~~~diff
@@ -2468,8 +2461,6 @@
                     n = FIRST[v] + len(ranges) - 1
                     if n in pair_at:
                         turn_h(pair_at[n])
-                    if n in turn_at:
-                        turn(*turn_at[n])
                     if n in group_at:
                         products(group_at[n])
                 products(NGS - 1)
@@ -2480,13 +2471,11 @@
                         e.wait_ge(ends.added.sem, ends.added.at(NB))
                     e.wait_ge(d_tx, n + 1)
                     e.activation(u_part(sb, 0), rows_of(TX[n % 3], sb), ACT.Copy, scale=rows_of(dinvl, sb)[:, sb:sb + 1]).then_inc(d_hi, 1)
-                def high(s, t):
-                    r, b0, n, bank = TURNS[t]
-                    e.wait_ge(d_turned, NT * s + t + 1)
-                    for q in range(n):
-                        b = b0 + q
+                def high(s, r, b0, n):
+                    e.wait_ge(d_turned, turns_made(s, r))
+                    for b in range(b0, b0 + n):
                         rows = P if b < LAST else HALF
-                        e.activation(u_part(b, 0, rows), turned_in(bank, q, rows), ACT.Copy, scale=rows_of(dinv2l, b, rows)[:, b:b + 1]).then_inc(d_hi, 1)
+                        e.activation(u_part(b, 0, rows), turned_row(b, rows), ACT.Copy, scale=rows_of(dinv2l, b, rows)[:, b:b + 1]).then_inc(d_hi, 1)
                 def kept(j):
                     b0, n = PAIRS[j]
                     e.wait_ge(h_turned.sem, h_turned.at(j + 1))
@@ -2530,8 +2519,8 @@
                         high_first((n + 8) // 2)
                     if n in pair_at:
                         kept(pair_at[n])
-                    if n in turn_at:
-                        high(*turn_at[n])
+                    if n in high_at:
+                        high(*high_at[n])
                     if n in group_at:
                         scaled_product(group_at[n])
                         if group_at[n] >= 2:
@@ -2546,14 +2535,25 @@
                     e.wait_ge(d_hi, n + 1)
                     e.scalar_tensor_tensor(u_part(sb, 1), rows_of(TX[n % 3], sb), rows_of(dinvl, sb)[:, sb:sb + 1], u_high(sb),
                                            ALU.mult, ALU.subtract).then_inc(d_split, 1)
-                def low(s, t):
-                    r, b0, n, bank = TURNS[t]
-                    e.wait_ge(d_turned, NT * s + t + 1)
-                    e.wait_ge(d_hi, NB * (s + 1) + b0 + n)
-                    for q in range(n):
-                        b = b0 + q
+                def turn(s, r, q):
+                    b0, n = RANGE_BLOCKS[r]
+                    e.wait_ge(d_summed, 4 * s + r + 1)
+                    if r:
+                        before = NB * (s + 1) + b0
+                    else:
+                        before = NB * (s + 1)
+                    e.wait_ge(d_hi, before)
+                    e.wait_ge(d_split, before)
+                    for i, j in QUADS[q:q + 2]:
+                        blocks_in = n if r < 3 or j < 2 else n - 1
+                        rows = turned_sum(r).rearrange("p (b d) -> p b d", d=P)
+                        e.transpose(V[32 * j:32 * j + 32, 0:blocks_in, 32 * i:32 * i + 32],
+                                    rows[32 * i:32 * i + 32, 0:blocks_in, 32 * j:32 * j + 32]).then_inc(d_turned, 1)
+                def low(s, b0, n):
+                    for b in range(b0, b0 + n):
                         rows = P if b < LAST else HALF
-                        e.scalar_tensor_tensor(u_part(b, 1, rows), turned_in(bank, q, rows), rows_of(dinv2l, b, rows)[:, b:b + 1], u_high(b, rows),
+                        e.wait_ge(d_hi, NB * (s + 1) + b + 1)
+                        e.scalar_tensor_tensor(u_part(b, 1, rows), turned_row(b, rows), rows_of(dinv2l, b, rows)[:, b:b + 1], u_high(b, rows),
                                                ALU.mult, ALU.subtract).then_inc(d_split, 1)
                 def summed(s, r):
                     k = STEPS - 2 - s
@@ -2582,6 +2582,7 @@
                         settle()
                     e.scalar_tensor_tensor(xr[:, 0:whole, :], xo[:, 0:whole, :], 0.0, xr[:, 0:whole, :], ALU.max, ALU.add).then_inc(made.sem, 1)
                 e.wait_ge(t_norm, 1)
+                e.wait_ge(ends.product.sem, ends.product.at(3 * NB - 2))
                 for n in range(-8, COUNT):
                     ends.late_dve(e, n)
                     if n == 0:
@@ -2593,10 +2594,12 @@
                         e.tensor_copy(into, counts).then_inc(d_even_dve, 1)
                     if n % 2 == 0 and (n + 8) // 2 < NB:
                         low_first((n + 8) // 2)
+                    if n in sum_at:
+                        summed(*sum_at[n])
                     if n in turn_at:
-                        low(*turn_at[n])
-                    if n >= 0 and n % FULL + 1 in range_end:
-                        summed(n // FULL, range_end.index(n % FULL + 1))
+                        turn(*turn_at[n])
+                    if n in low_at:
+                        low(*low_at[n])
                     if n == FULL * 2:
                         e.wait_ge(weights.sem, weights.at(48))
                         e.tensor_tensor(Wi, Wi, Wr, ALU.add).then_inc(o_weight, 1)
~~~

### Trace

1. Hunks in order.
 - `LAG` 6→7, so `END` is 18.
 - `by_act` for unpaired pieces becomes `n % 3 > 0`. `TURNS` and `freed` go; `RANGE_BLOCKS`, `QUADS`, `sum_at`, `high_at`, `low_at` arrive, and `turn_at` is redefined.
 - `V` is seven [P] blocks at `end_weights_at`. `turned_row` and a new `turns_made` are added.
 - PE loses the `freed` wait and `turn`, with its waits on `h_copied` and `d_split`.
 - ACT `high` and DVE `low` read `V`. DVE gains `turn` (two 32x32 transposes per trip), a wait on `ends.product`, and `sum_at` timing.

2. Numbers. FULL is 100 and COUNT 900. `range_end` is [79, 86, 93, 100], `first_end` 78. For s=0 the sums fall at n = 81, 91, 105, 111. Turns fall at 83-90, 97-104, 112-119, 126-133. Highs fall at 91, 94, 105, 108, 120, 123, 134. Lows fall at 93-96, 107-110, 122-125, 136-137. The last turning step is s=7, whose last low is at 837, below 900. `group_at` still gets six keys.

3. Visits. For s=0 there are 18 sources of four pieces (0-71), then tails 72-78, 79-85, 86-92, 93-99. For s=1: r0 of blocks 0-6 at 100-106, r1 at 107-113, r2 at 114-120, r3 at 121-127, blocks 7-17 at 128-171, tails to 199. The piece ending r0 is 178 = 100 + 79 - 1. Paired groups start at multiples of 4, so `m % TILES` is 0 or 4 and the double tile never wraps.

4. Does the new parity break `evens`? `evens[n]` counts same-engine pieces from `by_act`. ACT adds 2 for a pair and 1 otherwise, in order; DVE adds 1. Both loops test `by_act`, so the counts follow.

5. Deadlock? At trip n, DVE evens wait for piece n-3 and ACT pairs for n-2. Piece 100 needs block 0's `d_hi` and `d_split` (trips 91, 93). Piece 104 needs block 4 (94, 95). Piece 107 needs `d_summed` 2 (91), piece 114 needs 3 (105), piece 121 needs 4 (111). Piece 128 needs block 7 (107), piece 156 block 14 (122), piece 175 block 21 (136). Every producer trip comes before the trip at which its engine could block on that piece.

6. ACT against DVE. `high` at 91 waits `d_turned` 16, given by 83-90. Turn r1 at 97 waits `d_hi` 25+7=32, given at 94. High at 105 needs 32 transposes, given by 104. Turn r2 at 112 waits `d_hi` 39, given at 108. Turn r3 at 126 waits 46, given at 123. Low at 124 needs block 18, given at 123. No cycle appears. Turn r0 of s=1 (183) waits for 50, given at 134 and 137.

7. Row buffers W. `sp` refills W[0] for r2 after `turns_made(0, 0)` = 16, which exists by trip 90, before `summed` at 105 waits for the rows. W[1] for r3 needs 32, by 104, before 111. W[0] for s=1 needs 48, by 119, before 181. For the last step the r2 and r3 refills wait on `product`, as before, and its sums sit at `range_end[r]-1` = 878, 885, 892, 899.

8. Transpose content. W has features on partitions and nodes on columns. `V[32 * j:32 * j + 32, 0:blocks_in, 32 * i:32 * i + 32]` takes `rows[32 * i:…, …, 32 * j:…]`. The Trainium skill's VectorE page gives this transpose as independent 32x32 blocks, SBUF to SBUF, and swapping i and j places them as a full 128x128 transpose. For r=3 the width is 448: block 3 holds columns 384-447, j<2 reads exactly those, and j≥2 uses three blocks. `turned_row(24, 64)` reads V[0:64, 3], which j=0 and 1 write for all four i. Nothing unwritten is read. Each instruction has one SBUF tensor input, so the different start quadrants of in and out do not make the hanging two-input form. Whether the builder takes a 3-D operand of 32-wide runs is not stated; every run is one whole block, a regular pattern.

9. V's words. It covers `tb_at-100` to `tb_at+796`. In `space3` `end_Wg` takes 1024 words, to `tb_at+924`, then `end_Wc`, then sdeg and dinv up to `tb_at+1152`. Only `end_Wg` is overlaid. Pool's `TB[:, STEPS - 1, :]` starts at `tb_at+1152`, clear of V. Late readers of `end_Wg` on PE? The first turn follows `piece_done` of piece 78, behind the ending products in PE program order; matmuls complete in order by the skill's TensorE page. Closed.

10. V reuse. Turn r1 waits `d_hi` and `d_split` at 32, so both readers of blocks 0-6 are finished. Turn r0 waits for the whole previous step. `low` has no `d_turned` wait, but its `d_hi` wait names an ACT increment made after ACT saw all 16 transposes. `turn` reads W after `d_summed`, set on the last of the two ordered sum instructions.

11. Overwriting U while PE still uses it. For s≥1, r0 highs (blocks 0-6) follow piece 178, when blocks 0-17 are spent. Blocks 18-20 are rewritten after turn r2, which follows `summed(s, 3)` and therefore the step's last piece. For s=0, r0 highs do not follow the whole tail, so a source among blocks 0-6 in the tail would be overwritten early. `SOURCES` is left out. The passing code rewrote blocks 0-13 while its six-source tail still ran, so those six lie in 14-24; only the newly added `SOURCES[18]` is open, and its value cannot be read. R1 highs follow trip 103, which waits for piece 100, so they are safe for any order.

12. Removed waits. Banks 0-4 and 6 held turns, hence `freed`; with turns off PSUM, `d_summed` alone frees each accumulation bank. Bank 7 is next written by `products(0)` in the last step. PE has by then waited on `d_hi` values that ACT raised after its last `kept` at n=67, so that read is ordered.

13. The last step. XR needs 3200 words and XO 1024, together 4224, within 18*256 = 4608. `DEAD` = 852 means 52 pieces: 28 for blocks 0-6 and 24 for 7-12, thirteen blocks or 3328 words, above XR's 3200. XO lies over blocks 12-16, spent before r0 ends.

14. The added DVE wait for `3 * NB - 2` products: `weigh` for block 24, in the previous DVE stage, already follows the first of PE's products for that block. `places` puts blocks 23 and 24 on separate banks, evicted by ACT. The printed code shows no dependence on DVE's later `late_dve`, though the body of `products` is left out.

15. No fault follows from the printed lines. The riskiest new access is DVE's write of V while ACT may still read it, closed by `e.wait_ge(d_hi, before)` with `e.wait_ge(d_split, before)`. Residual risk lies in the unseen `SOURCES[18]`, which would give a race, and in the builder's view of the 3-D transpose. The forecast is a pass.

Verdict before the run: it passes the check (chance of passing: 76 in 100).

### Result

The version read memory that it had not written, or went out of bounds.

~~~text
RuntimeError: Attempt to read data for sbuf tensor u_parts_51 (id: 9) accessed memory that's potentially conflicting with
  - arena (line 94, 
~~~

* * *

▶ **Exercise directions**
All lines in the listing above with the string "memory" should be returned.

▶ **Output of the exercise**
The version read memory that it had not written, or went out of bounds.
RuntimeError: Attempt to read data for sbuf tensor u_parts_51 (id: 9) accessed memory that's potentially conflicting with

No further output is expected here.